E o design do próprio Drácula também surpreende. Longe do sedutor aristocrata que domina boa parte do imaginário popular, aqui ele surge como uma criatura animalesca, mais próxima de uma força primal do que de uma figura sofisticada. É uma representação que retoma a ideia do monstro como metáfora da doença e do medo, algo que devora não só corpos, mas também certezas.
Mas “A Última Viagem do Deméter” é um filme que aposta alto em sua ambientação e, por isso, sacrifica ritmo. Há momentos em que a narrativa parece andar em círculos, especialmente no segundo ato, onde a ameaça já está estabelecida, mas a progressão dramática se repete sem novidade.

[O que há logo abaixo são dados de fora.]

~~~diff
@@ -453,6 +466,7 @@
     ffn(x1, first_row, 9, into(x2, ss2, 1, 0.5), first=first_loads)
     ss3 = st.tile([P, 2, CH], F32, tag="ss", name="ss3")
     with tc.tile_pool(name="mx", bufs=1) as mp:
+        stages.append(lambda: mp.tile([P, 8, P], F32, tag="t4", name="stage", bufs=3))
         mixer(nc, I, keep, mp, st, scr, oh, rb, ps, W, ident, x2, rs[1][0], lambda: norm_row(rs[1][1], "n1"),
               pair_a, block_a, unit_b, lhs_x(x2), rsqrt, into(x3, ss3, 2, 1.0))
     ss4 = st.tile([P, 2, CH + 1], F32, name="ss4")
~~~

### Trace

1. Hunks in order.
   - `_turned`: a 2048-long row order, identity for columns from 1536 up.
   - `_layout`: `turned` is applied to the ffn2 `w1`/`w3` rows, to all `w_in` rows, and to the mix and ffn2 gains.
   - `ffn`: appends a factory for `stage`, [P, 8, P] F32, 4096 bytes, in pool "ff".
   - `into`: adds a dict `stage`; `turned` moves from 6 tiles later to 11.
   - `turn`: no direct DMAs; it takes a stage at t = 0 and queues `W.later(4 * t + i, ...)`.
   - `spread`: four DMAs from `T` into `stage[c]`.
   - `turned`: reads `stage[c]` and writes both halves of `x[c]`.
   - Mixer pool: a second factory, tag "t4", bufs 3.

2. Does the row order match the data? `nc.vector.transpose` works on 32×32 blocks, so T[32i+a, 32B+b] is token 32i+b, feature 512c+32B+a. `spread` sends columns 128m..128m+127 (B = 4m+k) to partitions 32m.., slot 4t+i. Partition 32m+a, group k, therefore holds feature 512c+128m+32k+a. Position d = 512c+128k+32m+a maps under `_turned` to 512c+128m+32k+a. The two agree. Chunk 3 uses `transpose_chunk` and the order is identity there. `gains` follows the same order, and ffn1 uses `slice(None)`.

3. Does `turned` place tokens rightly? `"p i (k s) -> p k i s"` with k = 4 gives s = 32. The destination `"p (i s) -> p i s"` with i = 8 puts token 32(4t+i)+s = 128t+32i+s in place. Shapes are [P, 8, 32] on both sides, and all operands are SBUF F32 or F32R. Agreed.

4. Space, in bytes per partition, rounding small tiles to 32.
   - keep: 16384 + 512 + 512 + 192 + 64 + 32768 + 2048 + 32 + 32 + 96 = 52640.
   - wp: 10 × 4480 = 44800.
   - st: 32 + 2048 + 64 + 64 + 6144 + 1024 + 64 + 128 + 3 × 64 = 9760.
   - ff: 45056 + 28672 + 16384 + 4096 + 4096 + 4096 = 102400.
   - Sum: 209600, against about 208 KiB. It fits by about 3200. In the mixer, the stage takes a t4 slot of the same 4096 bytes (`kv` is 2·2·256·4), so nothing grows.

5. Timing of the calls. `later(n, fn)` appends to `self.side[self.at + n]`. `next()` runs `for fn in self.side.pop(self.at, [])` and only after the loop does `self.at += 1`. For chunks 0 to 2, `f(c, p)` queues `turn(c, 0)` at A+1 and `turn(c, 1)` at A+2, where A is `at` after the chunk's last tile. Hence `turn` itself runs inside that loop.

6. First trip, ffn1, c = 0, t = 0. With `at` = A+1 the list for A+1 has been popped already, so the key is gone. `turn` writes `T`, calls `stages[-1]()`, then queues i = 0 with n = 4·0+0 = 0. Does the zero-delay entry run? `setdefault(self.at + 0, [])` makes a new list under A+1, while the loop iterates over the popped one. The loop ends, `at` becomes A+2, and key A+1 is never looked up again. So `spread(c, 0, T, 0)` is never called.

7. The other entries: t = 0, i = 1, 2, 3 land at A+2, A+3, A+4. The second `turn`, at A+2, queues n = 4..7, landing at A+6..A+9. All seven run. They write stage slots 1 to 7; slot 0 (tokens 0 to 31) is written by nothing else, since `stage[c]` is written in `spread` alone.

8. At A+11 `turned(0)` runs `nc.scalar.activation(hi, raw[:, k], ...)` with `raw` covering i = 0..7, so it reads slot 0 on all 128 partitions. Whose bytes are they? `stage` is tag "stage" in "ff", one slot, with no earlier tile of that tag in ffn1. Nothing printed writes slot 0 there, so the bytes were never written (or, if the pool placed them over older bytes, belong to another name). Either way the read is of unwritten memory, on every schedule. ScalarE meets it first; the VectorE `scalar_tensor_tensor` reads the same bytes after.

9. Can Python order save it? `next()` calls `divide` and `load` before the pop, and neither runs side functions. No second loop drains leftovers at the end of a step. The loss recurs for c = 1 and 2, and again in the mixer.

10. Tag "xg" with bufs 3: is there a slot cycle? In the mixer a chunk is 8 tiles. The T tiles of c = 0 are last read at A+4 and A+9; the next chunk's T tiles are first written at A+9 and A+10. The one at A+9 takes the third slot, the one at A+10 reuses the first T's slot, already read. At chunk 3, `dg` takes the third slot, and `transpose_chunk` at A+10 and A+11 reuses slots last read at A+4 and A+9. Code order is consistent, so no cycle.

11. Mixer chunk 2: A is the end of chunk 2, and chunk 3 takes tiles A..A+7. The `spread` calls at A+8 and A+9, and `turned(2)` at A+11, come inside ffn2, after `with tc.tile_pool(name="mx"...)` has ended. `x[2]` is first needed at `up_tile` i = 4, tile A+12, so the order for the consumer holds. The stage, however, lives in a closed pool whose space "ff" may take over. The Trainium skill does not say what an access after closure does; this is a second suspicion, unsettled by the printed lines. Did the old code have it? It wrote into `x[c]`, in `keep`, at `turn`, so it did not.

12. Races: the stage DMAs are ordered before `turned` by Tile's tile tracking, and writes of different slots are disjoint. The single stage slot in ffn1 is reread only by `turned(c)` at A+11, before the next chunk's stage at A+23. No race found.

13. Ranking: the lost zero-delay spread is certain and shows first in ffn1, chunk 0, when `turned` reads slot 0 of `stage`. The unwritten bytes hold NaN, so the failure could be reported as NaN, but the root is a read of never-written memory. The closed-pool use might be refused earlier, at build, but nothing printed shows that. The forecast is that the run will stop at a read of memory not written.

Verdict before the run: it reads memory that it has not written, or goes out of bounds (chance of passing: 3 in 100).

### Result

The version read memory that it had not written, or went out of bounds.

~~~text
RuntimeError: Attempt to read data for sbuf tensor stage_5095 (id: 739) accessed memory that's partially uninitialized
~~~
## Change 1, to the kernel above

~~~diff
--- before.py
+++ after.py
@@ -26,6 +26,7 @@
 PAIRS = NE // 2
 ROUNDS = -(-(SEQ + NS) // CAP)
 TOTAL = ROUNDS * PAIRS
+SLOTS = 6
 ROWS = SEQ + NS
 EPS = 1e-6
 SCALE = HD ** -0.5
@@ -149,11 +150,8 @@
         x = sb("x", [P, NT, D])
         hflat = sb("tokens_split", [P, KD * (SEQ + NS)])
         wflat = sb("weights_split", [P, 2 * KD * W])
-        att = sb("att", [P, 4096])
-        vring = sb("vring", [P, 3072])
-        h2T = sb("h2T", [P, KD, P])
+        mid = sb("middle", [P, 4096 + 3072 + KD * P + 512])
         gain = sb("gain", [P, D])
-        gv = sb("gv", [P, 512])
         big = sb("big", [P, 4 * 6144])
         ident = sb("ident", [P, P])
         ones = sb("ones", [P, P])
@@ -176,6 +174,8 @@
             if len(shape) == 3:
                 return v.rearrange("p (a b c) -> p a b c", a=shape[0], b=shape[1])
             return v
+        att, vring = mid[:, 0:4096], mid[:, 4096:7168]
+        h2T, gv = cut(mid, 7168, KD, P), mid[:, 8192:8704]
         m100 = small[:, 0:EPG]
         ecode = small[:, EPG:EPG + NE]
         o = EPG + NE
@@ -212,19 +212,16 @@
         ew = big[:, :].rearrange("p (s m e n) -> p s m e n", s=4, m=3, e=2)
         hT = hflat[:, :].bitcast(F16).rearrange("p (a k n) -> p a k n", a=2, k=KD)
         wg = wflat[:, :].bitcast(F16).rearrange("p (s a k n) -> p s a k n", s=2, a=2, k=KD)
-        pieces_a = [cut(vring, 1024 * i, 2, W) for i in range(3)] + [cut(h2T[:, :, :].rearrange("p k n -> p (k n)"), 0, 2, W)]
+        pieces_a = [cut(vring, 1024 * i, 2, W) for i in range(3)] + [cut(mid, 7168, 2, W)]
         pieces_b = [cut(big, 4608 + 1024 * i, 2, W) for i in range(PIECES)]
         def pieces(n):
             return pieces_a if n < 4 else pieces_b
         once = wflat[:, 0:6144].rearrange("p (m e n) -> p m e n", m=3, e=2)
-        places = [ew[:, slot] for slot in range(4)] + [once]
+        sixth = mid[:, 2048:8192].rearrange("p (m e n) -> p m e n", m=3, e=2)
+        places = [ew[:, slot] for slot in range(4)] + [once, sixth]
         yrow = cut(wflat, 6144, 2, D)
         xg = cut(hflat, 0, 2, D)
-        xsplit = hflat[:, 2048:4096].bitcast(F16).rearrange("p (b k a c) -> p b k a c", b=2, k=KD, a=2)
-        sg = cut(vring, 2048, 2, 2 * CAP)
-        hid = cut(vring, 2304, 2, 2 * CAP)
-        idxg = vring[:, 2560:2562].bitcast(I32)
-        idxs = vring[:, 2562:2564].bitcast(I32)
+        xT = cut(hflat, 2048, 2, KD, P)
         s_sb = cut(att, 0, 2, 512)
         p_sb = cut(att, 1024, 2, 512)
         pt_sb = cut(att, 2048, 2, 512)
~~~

A tensão, mesmo bem construída, poderia ser mais dinâmica, especialmente para um público já familiarizado com o desfecho.
A inclusão de personagens inéditos ao cânone original, como o médico de bordo vivido com dignidade e introspecção, e a passageira misteriosa, funcionam mais como válvulas dramáticas do que como motores da trama. Estão ali para oferecer novas perspectivas e permitir que a história respire por outros ângulos, ainda que sem grande desenvolvimento emocional. Servem bem ao propósito funcional do roteiro, mas não criam impacto duradouro.
Apesar disso, é inegável que o filme tem personalidade. Há uma certa elegância na maneira como o diretor conduz os acontecimentos, recusando o susto fácil e optando por construir tensão com base em clima, silêncio e deterioração moral. Isso o distancia das produções genéricas que inundam o gênero nos últimos anos e o aproxima de um terror mais clássico, mais físico, menos histérico.
No fim, “Drácula – A Última Viagem do Deméter” funciona melhor como peça de atmosfera do que como narrativa explosiva. É um exercício de estilo que não tenta reescrever o mito, mas expandi-lo com respeito e alguma dose de inventividade. Não é o filme que vai reinventar o vampiro, mas é um daqueles que sabe exatamente o que quer contar e, dentro da proposta, entrega com consistência.
E se houver sequência, talvez não precisemos voltar ao porão do navio. Mas a ideia de encontrar Drácula vagando pelas docas de Londres, já com sede renovada, pode render bons pesadelos. E isso, no fim das contas, é o mínimo que se espera de uma boa história de vampiros.